A different case was one that occurred in California involving Catholic Charities, and it was the issue of insurance. If you have an insurance plan, the argument or the statute read, you must provide prescription contraceptives to all the insured. Catholic Charities protested and said, "This violates our institutional conscience. We don't believe that this is a moral action and, therefore, we won't." And the California court said, "It may well offend your conscience, but these people have a right to it," and the argument is very narrow. You would not have to provide it if you were an institution designed simply to inculcate religious values, if the majority of your employees and participants were members of this faith, and you were what the IRS calls a church; that is, a convent or a religious order.

A convent of Carmelite nuns might have a legitimate argument as to why they would not provide insurance benefits involving contraceptive prescriptions, but does that apply to Georgetown University and Medical Center? Is this an institution designed to inculcate religious values? Are the majority of their people going to be of one religious faith? And is it specifically restricted to those? We'll recognize conscience in the narrow sense. But in the broader, it's not.
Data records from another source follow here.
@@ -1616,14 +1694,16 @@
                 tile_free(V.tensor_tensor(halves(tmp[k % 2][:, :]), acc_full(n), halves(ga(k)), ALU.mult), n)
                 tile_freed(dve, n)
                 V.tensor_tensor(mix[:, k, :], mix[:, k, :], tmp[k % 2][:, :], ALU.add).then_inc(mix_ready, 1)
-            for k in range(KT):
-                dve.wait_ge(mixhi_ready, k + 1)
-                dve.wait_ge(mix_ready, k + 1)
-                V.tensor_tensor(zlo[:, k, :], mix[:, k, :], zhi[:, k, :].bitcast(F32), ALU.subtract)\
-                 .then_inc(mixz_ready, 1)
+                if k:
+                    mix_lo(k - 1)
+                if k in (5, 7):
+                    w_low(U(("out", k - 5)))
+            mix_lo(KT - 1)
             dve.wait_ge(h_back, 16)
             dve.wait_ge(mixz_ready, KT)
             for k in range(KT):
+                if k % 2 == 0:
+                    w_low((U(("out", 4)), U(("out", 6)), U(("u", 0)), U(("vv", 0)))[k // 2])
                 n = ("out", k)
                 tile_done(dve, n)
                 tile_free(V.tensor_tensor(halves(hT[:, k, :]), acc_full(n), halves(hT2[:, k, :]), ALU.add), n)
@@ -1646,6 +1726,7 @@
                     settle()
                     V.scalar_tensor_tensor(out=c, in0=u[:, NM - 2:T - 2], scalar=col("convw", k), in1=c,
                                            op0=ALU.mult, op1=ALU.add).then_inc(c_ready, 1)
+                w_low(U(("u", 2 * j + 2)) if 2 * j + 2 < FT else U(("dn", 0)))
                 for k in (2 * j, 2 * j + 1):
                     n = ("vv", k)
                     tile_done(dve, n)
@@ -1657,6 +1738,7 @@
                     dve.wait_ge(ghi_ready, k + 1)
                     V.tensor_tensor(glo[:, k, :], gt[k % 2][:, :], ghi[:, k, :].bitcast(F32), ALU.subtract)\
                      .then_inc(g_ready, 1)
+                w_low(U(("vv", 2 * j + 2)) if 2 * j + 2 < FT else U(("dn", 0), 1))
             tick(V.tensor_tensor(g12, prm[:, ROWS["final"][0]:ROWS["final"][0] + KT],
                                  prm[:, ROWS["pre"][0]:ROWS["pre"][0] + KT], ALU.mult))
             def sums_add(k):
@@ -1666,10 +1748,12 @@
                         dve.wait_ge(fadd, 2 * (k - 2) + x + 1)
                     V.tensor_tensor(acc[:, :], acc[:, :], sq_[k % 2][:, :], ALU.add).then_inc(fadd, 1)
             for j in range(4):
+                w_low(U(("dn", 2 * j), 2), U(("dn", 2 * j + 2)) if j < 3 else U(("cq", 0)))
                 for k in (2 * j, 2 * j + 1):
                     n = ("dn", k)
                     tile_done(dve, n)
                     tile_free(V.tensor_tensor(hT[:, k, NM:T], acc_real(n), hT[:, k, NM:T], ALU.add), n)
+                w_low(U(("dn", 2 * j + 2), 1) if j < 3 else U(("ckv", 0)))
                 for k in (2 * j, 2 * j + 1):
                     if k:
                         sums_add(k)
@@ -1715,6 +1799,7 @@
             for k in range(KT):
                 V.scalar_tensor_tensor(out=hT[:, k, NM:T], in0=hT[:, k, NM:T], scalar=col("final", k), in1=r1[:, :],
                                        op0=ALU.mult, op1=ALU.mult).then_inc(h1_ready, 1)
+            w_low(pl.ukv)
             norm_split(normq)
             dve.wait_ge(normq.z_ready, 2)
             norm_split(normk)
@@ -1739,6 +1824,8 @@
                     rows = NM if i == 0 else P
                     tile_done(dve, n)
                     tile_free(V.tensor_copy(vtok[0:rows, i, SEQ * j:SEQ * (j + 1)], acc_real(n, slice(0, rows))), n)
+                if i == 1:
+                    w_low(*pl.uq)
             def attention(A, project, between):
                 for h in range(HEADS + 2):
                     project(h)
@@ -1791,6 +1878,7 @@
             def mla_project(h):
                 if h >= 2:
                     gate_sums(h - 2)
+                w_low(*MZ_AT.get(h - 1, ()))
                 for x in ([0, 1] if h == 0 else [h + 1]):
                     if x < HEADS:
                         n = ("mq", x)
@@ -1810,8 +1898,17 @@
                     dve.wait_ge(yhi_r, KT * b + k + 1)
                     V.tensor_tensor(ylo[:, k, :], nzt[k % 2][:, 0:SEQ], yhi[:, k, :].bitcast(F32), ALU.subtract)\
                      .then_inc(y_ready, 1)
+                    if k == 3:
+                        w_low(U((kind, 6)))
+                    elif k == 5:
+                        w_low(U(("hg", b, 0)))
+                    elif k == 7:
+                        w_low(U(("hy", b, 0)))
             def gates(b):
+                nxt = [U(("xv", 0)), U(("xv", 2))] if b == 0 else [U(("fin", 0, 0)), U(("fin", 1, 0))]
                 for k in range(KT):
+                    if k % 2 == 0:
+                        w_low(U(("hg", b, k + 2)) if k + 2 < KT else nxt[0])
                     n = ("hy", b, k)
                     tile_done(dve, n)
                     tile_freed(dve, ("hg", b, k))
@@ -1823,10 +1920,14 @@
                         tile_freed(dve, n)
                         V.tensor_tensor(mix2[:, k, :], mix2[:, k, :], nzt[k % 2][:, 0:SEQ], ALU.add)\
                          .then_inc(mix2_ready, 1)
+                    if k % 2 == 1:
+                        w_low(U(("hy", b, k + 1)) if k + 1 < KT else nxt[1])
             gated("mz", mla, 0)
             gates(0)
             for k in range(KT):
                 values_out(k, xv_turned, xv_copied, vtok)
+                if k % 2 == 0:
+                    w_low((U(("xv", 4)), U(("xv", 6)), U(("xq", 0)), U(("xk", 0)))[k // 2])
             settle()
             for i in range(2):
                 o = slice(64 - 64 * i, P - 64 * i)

Those are just two ways in which the approach came, and it gets you into sort of one of the final descriptions of how it is: namely, what's the degree and intensity of the involvement of the individuals with conscience in the practice?
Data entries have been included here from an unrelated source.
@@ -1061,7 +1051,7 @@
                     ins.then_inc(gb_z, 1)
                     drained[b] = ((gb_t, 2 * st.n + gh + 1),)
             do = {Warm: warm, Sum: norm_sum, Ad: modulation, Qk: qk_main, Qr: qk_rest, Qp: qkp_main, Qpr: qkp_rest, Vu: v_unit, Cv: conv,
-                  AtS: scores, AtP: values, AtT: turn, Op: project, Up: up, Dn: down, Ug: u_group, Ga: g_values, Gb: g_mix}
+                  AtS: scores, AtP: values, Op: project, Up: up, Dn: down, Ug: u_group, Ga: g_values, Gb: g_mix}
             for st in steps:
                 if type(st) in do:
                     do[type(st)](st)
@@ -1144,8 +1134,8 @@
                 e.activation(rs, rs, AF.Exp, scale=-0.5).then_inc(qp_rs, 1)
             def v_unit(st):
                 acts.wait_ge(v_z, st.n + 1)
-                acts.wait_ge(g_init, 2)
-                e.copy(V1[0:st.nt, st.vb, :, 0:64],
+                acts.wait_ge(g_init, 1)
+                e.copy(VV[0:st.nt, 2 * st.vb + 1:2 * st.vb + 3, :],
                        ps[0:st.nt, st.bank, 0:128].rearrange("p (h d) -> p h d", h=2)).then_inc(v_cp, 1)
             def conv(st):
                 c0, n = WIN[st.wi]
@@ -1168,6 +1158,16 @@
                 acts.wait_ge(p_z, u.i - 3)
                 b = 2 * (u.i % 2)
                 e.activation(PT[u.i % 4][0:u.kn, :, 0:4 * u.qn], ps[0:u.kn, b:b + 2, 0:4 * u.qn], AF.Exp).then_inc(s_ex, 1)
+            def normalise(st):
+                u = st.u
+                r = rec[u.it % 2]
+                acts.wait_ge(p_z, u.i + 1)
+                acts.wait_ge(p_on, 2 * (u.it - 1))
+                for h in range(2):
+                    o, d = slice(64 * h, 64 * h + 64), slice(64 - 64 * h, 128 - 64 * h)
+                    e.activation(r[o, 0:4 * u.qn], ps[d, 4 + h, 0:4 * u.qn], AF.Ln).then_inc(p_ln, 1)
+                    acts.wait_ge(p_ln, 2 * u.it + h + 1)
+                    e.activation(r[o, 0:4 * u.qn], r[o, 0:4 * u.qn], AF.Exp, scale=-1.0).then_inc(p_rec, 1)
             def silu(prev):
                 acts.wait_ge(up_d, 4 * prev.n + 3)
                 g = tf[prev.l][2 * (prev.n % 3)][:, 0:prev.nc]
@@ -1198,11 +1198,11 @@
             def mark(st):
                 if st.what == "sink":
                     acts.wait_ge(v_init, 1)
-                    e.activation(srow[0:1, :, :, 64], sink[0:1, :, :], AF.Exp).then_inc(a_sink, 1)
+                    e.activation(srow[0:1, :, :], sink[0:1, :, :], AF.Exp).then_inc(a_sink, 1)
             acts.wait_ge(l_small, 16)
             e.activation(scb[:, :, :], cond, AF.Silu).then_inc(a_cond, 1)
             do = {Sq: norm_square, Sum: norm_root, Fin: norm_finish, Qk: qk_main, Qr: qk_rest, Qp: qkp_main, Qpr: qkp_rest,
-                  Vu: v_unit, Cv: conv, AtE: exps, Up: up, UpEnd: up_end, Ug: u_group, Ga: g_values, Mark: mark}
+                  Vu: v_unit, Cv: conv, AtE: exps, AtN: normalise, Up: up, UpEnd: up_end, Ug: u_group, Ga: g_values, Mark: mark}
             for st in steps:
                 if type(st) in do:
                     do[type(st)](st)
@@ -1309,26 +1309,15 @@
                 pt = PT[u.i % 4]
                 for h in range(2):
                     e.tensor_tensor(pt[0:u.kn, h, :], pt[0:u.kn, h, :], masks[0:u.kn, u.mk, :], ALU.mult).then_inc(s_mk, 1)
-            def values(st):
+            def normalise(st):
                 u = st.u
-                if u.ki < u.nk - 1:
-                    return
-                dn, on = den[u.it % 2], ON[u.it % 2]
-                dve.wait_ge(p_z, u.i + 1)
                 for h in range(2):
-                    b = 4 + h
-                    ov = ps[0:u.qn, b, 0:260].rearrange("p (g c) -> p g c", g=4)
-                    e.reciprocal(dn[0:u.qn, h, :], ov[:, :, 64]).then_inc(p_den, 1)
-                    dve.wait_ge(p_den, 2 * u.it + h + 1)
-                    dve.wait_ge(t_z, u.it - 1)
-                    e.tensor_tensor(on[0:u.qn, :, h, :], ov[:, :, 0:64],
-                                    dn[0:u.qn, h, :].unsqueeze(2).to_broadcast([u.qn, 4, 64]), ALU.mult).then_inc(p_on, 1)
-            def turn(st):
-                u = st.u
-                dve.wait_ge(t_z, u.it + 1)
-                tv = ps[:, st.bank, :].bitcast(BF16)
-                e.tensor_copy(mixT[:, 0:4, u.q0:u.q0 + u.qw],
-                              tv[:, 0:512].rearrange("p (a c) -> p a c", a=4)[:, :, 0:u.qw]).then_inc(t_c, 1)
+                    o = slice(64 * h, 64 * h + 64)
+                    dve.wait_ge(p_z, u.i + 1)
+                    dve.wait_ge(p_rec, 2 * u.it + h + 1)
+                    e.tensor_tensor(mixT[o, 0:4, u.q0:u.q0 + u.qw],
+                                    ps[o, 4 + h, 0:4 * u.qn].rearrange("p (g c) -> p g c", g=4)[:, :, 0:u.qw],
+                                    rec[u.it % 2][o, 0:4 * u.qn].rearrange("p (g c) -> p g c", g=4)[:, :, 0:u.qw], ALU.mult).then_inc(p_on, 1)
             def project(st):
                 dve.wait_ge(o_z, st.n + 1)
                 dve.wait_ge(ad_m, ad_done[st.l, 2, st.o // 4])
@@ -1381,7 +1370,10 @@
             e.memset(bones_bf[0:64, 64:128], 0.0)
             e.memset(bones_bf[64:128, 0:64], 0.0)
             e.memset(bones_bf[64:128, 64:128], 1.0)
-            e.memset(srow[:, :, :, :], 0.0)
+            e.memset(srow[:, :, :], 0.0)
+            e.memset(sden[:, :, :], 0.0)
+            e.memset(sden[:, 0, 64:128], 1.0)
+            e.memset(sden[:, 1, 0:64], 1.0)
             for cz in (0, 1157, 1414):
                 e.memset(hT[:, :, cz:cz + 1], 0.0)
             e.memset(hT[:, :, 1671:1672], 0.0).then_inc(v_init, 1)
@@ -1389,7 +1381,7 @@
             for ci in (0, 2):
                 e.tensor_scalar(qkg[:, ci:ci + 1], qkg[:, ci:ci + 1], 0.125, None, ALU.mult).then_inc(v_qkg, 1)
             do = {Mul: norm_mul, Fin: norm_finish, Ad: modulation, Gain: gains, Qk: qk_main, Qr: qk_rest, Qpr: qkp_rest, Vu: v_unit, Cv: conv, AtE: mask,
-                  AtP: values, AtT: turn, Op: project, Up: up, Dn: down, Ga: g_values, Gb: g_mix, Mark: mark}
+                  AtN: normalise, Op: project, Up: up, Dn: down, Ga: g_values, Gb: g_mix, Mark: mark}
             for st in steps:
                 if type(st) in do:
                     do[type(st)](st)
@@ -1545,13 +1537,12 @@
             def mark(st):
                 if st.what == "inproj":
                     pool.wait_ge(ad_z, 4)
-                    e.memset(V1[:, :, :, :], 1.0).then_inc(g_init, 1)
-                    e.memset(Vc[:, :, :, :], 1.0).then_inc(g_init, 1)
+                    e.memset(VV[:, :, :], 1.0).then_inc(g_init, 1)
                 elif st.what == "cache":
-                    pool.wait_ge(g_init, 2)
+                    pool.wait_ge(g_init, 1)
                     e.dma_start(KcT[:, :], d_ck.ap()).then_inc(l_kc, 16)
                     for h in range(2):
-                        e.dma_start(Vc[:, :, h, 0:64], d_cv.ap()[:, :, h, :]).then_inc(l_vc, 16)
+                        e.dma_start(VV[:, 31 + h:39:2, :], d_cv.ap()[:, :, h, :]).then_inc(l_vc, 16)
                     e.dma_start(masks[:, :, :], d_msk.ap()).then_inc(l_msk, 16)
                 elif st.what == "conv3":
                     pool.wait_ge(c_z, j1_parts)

There's the question of - and we have it from 1973 from Senator Church 's amendment on abortion. You need not - no physician or health care provider need directly be involved in the procuring of - I wouldn't even use procuring - in the performance of an abortion.

How far up does that extend? Does that extend to when Ed Pellegrino was a kid working in the pharmacy stocking the pharmacy with contraceptives?

The philosophers make the distinction between direct formal participation, which is a very high value, and then indirect and material.

Does the porter in the hospital who is pushing the patient down the hall to the operating room? Does the clerk in the insurance company who's processing the insurance claims have a right to say, "I believe this procedure is immoral. It violates my conscience, and I won't process the claim nor will I report the non-processing of the claim because others would be now involved in it."

Where along the line do you begin to draw the difference between direct formal participation in a grave evil and indirect material participation in an evil that the society doesn't quite find as egregious an act? And I think that MacIntyre put it best when he said, "If we're going to have a stable, social society, we must have some consensus as to what constitutes acceptable behavior or tolerable behavior, or otherwise we're in chaos." We simply have individuals saying, "My conscience is the only value and I am not willing to compromise in any way for any purpose," and then you have, not a society or a community. There you have chaos, and we'd be right back with Hobbes. And do we want to have a short, brief, vicious, and bitter community at each other's throats, or is there a possibility of saying there are some things that are so important, and so imperative, and of such value to an individual that as a society we would be willing to recognize that individual's right to rescind from direct form of participation in that form of behavior? But we've got to make distinctions as to where along the continuum that line falls. Thank you very much.

[Applause] [. . .Discussion]

 


Notes

The President's Council on Bioethics was appointed by President George W. Bush and operated from 2001 to 2009.